Records from a data source
=== Begin Enclosure ===

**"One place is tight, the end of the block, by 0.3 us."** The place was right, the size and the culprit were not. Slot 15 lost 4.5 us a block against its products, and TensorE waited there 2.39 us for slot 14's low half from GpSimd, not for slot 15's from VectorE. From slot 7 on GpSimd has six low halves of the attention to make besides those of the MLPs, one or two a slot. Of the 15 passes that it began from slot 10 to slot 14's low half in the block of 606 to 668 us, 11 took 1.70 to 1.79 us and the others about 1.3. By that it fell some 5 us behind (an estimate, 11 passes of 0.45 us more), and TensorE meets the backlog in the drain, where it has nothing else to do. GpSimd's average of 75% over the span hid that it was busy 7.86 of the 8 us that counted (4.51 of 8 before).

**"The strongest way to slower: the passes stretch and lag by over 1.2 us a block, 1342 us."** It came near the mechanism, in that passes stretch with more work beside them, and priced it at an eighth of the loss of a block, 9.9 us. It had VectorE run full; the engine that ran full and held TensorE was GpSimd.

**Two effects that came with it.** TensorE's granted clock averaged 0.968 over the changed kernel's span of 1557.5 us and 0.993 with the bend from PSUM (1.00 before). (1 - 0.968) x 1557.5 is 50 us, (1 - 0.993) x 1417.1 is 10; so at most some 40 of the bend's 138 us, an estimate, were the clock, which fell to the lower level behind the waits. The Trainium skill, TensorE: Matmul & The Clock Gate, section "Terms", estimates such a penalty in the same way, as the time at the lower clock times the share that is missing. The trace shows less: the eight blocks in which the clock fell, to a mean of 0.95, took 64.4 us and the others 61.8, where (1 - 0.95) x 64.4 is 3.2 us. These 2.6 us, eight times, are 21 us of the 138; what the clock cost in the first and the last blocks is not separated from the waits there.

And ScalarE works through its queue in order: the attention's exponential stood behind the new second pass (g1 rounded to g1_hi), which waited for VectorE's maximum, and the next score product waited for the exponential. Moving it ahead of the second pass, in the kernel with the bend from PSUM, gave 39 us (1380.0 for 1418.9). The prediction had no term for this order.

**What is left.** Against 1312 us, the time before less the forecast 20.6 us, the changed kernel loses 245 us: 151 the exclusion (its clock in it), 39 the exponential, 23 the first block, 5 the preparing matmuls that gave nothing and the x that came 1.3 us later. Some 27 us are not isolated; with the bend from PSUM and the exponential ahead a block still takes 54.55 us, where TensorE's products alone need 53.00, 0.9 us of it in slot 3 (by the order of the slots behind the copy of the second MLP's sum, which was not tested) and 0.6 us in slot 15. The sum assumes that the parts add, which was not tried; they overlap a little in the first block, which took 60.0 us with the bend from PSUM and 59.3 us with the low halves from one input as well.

=== End Enclosure ===

- [ASSIGNMENT]:
Your answer should consist of the lines from the line with "the waits there." to the line with "And ScalarE works" above, repeated exactly, both ends included.

- [REPLY]:
**Two effects that came with it.** TensorE's granted clock averaged 0.968 over the changed kernel's span of 1557.5 us and 0.993 with the bend from PSUM (1.00 before). (1 - 0.968) x 1557.5 is 50 us, (1 - 0.993) x 1417.1 is 10; so at most some 40 of the bend's 138 us, an estimate, were the clock, which fell to the lower level behind the waits. The Trainium skill, TensorE: Matmul & The Clock Gate, section "Terms", estimates such a penalty in the same way, as the time at the lower clock times the share that is missing. The trace shows less: the eight blocks in which the clock fell, to a mean of 0.95, took 64.4 us and the others 61.8, where (1 - 0.95) x 64.4 is 3.2 us. These 2.6 us, eight times, are 21 us of the 138; what the clock cost in the first and the last blocks is not separated from the waits there.

And ScalarE works through its queue in order: the attention's exponential stood behind the new second pass (g1 rounded to g1_hi), which waited for VectorE's maximum, and the next score product waited for the exponential. Moving it ahead of the second pass, in the kernel with the bend from PSUM, gave 39 us (1380.0 for 1418.9). The prediction had no term for this order.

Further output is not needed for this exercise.